On one sunny morning a few days ago we trekked off to Simply Biscotti (the place that originally spawned the reason behind this blog) on Preston St. in Ottawa. Lyn was interested in seeing the spot that has been written up some here. It was a great way to start a day. Good for the soul.
We enjoyed lattes, a morning-glory muffin and an almond tart with raspberry filling. We’d recommend any and all of them.
I heard an interview with Paul Henderson yesterday. He’s the hockey player that scored famously during the Russia-Canada hockey series oh so many years ago. If you are a hockey fan, you’ll know all the details. Paul spoke of, despite his notoriety, he feeling empty and unhappy. He ultimately found what matters in life are relationships. I don’t know hockey, but I am firmly convinced that when all is said is done, Paul has got it right. It is family and it is relationships that give meaning to life. (supplemented by the odd trip to Simply Biscotti). What do you think?
Our father, Bill Allen, served in the army in World War II. He initially trained others to drive tanks here on Canadian soil and then he served overseas-Northern Africa and Italy. He service ended before the end of the war due to serious illness. He contracted rheumatic fever and was sent home.
He was a man of solid character, our Dad. A bit of a rascal some would say. Well perhaps many would say that and we (three daughters) enjoyed his sense of adventure, wit and humour. He was full of mischief. His service in the war was never a big topic of conversation or perhaps I just wasn’t listening. If it was the latter, that is a shame for Dad never lived long enough for me to be wise enough to ask him more. He died at the relatively young age of 61 in 1979. I can only imagine the experience, the impact and the horrors of war that our Dad experienced.

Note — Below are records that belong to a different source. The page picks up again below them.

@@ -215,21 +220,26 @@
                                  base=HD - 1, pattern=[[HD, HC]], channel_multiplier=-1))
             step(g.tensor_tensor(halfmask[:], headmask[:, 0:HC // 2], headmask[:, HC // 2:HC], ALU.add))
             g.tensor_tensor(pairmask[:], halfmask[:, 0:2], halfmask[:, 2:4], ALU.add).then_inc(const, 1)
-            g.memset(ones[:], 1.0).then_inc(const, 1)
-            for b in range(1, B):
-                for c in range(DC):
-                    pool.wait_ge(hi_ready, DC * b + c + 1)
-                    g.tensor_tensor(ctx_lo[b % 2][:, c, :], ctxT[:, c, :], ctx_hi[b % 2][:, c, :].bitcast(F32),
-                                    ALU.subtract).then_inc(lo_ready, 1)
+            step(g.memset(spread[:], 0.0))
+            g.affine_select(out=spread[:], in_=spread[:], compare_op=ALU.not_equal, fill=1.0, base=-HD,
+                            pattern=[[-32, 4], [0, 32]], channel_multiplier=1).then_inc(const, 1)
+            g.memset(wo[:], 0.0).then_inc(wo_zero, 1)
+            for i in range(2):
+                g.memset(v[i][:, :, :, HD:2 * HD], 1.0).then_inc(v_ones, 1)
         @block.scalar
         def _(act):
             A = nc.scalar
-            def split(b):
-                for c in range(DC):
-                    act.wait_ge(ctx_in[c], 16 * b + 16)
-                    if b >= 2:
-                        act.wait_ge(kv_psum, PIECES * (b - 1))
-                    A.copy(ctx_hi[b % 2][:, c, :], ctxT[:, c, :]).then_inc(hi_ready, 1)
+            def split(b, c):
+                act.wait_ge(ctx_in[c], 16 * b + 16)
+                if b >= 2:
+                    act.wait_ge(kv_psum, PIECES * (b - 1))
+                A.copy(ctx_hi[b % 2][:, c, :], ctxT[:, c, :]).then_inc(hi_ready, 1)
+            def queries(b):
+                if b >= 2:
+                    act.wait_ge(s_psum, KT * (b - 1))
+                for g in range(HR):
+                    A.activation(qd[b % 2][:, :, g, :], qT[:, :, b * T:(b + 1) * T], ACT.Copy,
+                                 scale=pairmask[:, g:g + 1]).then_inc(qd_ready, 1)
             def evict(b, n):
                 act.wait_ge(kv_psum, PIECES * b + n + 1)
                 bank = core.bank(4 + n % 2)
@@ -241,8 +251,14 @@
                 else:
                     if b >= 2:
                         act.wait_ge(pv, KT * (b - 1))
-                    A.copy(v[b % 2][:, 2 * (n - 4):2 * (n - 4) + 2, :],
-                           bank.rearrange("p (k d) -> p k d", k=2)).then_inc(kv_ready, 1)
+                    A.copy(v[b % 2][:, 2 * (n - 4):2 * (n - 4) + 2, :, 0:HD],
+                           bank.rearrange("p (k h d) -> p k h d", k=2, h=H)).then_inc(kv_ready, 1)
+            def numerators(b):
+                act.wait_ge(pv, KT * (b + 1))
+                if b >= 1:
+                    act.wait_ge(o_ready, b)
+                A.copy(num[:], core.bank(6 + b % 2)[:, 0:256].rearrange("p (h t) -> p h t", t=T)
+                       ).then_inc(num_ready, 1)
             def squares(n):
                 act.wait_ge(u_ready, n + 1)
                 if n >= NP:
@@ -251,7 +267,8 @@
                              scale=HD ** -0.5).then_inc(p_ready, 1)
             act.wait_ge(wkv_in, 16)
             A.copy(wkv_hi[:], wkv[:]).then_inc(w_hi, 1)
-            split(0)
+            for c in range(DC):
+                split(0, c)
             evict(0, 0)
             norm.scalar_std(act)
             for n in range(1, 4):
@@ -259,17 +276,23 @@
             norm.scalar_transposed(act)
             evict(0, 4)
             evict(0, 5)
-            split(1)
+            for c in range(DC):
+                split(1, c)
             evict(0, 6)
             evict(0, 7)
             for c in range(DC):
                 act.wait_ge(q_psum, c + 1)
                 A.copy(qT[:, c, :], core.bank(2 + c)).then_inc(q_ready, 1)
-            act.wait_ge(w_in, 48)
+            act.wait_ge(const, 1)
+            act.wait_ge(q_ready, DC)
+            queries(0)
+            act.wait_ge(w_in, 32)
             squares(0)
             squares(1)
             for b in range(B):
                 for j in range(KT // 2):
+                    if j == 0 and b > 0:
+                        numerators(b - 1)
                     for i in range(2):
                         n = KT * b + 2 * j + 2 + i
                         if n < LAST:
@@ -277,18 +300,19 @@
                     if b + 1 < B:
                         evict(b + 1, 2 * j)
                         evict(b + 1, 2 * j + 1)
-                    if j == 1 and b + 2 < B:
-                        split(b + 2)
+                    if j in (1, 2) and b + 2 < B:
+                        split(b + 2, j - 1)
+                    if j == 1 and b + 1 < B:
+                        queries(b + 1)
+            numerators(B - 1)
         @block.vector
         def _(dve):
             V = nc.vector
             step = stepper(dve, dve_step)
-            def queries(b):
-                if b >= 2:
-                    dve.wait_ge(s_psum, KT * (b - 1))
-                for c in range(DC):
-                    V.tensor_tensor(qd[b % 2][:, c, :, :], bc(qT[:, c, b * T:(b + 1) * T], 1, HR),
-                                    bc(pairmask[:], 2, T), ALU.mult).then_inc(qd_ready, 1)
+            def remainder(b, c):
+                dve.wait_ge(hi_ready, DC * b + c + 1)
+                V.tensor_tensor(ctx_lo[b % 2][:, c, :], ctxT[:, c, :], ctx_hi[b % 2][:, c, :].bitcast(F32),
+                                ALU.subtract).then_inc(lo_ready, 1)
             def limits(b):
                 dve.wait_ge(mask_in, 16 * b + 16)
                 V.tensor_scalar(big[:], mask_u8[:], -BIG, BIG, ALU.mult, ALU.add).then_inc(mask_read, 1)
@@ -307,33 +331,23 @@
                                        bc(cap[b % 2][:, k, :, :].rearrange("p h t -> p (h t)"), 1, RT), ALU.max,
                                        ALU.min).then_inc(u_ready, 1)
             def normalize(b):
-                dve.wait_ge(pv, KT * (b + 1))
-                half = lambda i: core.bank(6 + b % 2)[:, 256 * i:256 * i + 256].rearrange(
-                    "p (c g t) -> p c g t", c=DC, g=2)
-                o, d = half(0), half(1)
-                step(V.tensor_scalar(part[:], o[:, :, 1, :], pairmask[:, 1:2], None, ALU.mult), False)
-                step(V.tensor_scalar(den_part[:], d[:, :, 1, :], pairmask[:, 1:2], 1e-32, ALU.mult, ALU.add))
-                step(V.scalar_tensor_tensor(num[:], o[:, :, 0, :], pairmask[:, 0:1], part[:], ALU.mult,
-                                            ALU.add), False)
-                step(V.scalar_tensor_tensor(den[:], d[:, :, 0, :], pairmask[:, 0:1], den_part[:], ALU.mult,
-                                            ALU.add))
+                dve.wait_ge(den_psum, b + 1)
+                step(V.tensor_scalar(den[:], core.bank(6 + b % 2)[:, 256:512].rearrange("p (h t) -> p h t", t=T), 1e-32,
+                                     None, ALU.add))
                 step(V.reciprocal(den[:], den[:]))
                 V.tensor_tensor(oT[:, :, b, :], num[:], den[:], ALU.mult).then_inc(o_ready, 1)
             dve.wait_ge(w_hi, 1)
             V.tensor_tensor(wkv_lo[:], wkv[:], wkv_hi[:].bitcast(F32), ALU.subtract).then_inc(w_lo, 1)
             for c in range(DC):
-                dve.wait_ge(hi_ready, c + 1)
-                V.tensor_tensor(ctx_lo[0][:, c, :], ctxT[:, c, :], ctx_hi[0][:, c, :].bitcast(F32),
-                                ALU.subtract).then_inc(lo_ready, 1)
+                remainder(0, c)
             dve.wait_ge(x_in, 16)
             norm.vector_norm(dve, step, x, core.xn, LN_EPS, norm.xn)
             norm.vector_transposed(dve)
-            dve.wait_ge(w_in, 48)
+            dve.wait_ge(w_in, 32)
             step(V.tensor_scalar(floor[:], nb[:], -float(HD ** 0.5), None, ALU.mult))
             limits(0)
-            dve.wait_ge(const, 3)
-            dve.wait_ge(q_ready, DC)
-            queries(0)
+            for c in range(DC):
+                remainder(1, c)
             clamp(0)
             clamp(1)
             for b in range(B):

Men and women who served and returned must hope and trust their work and sacrifice makes the world a better place. This was brought home to me in a very real way when in the 1970’s I was held up at gun point while working in a pharmacy in Regina, Saskatchewan. I was not harmed. Shaken, but not harmed. When I called my Dad to tell him what had happened, he said “I never served in the war so that some ba@#$rd could hold a gun to my daughter’s head!”. And I thought how he and others might have held hope the world would be rid of all evil as a result of their efforts.
If Dad were alive today, I’d travel to wherever he lived from wherever I lived. I’d accompany him to a Remembrance Day Ceremony. And I would tell him the world is a better place because of his service.
We are taking our time putting our allotment garden to sleep this fall. Most of the plant material has been cleared except for some swiss chard and a half row of lovely fall carrots. We’d tried the carrots a few weeks ago and they were delicious. After a frost we knew they would be even better.
The worst of people
You can imagine our surprise (and perhaps some of the things we said) when we met at the garden this week, shovels and forks in hand, thinking of enjoying those carrots and they were gone! Pulled up and taken. The thief or thieves must be into composting for they pulled the tops off the carrots and laid them neatly down on top the now empty row. The nerve! Carrots are pretty inexpensive in the store. Whoever you are, we’d rather you go to the green grocer for your vegetables! You have to be a certain sort to take something someone else has planted, watered and tended.
The best of people
On the same visit to the garden, a woman who has walked by and chatted with us throughout the gardening season came by to say hello. We had given her some swiss chard earlier in the year and she wanted us to come by for coffee and a snack to say thank you. And so we did. The snack turned out to be hearty delicious Lebanese lunch complete with Lebanese coffee! Mmmm good!
Within a 3 hour period on a sunny late fall afternoon we saw the worst of people and the best of people.